Leading this change requires a different approach from leaders. They must demonstrate a radical transformation in how they spend their time, leveraging AI for their own work, and openly communicating about these changes. Overcoming a prevailing "trust gap" is crucial, as early AI experiments have sometimes resulted in faults, such as "hallucinations" or uncontrolled use creating more work. Leaders need to foster optimistic excitement about AI's possibilities while maintaining good judgment and risk management, acknowledging that the organization is in a learning phase, not a mature deployment state.
Addressing fear among employees about job displacement is also critical. Leaders must craft a genuine narrative that generates positive energy around the change, emphasizing that embracing AI can lead to new skills and opportunities, even if it means transitioning to an adjacent role.

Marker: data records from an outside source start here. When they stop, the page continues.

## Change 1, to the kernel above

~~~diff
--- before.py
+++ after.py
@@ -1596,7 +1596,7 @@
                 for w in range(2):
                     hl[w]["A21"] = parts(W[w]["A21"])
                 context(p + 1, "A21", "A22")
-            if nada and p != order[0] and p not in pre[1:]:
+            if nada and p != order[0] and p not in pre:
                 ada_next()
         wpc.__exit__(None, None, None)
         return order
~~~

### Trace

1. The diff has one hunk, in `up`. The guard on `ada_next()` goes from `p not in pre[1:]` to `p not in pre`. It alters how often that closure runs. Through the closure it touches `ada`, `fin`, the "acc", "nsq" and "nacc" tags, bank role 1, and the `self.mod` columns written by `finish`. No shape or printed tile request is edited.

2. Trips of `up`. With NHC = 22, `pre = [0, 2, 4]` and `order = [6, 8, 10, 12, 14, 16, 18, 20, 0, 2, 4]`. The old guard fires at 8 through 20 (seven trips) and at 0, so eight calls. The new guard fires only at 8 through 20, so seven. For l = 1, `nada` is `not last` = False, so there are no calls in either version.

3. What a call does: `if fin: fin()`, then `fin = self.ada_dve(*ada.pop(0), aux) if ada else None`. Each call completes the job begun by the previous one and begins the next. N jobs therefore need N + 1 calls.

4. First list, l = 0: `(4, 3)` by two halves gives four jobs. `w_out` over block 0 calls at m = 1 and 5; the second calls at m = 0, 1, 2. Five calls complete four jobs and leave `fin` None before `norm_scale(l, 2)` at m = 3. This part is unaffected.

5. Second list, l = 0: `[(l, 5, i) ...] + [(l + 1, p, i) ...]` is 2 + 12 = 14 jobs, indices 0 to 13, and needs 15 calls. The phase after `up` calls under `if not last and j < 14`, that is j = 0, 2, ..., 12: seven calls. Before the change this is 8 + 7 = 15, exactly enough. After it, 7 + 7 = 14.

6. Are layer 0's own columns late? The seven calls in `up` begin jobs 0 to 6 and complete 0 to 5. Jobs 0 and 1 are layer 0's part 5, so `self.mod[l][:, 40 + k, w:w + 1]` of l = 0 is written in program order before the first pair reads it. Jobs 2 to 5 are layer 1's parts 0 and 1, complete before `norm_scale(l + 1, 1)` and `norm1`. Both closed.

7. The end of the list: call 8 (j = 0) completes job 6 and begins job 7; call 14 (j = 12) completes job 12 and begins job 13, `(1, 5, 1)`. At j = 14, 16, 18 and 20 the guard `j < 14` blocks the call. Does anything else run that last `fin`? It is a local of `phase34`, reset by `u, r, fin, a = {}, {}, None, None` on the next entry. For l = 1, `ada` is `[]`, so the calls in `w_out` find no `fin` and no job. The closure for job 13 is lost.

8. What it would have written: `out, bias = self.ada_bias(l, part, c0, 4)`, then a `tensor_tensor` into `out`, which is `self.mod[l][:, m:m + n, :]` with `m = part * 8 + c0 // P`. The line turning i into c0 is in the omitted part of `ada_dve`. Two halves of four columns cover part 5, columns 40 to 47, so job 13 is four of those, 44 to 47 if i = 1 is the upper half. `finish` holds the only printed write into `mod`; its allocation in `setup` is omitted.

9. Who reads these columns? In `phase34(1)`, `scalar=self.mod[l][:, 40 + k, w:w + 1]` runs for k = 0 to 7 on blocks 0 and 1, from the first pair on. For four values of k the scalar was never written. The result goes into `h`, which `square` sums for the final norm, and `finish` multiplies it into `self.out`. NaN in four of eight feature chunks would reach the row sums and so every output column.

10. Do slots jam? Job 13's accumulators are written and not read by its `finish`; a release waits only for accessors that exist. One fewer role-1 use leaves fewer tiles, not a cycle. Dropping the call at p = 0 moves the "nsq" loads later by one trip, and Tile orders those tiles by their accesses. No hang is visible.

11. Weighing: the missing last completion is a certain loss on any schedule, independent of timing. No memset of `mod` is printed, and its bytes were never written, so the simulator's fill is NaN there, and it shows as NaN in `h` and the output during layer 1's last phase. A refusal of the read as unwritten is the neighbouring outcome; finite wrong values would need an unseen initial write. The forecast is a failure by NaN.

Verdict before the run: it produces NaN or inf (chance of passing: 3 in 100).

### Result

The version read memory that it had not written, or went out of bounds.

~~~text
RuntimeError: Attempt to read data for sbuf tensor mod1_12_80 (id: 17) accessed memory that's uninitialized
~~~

New talent profiles will become essential. While AI excels at research, mathematical, and some data science skills, strategic thinking, systems orientation, and soft skills like people management are on the rise. Humans will be needed for oversight, judgment, and problem-solving, moving towards a "humans above the loop" model where agents handle most of the core process, and humans provide the critical judgment overlay. An example is the reimagining of legal arbitration, where agents can review case files and come to a summary decision, often more efficiently, but a human is still needed to provide the final judgment.

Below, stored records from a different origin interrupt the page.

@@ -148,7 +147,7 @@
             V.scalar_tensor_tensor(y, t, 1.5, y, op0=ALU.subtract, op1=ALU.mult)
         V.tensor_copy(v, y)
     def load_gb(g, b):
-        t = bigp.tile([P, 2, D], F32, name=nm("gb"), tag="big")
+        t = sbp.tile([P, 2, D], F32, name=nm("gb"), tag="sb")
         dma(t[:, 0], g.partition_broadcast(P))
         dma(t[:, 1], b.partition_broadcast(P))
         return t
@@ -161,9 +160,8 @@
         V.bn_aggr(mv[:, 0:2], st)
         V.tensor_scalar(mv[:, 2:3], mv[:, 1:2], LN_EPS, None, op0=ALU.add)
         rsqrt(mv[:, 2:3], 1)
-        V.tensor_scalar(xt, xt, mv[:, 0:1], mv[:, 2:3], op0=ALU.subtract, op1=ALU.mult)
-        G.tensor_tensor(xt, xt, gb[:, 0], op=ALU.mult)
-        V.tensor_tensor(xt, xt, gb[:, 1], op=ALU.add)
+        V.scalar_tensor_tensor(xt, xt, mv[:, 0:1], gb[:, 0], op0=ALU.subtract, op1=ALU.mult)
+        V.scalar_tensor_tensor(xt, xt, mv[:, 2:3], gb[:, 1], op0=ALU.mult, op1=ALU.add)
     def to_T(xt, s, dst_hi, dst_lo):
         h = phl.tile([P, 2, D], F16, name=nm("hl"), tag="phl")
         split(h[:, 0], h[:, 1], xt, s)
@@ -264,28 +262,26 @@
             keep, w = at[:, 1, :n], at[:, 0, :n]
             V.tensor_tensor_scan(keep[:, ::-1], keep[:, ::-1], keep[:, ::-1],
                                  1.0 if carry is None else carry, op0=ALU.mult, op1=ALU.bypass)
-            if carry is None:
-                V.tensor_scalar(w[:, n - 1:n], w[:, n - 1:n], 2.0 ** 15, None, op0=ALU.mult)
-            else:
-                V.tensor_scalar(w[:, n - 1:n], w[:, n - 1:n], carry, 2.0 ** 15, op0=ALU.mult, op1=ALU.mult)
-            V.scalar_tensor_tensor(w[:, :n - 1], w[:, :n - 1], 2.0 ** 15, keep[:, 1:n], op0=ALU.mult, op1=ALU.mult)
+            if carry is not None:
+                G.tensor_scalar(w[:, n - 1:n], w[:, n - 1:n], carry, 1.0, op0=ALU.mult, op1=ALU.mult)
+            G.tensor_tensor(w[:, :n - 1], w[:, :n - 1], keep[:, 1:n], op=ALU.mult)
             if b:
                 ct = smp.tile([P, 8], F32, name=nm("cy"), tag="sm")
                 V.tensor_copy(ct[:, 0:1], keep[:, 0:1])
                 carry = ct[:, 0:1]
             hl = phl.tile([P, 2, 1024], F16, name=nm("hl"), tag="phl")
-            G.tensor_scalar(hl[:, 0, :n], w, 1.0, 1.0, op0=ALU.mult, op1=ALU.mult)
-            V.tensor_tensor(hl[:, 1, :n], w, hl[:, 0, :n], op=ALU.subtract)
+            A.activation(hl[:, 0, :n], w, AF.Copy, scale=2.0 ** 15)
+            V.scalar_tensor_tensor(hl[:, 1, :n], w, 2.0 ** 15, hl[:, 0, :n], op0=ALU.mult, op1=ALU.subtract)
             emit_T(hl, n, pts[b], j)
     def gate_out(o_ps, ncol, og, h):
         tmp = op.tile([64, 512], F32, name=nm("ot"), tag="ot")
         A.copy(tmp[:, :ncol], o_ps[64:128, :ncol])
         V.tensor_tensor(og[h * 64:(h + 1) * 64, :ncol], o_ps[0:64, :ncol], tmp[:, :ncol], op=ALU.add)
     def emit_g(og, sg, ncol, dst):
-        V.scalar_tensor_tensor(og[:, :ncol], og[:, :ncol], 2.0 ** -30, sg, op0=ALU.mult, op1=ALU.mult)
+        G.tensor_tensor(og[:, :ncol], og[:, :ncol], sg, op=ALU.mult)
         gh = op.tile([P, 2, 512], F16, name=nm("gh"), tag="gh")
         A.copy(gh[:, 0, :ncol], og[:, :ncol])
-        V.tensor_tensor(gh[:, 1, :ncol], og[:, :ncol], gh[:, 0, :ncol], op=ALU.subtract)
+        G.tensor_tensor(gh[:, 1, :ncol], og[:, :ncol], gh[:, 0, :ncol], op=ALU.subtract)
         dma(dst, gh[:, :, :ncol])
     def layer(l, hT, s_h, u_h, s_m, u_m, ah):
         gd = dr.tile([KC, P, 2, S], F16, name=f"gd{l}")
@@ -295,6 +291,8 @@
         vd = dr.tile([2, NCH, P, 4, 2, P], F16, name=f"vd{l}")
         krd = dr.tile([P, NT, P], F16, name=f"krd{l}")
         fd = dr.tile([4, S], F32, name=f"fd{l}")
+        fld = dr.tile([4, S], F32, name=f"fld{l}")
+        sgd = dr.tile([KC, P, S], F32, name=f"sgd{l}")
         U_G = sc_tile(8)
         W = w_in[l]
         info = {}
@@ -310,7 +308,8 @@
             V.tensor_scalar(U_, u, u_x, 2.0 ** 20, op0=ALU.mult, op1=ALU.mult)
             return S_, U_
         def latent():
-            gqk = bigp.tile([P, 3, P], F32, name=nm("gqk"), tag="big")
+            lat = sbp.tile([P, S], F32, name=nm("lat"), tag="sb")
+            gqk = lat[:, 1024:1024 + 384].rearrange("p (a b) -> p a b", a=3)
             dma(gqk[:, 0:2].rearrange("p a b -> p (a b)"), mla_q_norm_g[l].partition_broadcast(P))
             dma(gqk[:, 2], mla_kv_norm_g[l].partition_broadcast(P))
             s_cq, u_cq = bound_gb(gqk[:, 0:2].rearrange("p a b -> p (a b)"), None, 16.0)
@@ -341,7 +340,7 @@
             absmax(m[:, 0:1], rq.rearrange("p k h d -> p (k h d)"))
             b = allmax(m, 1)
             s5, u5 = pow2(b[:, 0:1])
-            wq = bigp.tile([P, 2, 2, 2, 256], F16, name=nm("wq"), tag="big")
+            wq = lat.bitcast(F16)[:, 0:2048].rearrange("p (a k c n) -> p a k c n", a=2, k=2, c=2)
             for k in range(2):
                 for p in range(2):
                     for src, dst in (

A significant challenge lies in how new talent entering the workforce will develop the necessary skills to oversee AI without the traditional "grunt work" experience of the pre-Agentic era. Learning and development will need to shift from a periodic "sidecar" activity to a central part of an employee's journey. The next generation, having access to these tools from day one, will need to leverage this advantage. Organizations must also become comfortable with perpetual change, fostering a sense of curiosity and continuous learning without introducing chaos.
The final shape of organizational structures is still unknown, but AI will undoubtedly influence it. While some envision fluid "pods of work" replacing traditional hierarchies, the practical challenges of evaluation and managerial support mean that most companies are still far from this model. However, increased fluidity in talent flows, supported by nimble HR functions, will become a competitive advantage.
Organizational culture will also be profoundly impacted. Cultures that foster curiosity, continuous learning, joint problem-solving, and an optimistic yet judicious approach to risk-taking will thrive. The emphasis will be on iterative experimentation and two-way doors, allowing for exploration and adaptation rather than irreversible decisions.
Ultimately, the value of this transformation will be realized in reimagined workflows and processes. The most impactful use cases involve rethinking entire end-to-end workflows that cut across multiple teams, where Agentic AI can connect disparate points quickly and efficiently. This shifts the focus from point solutions for individual tasks to comprehensive re-imagining of processes like insurance underwriting or HR's hire-to-onboard process. This deep, granular work requires systemic thinking and the involvement of individuals across all levels of the hierarchy, from those deep in the day-to-day work to senior leaders providing executive function, quality control, and governance. This multi-level engagement is crucial for unlocking the full potential of Agentic AI at scale.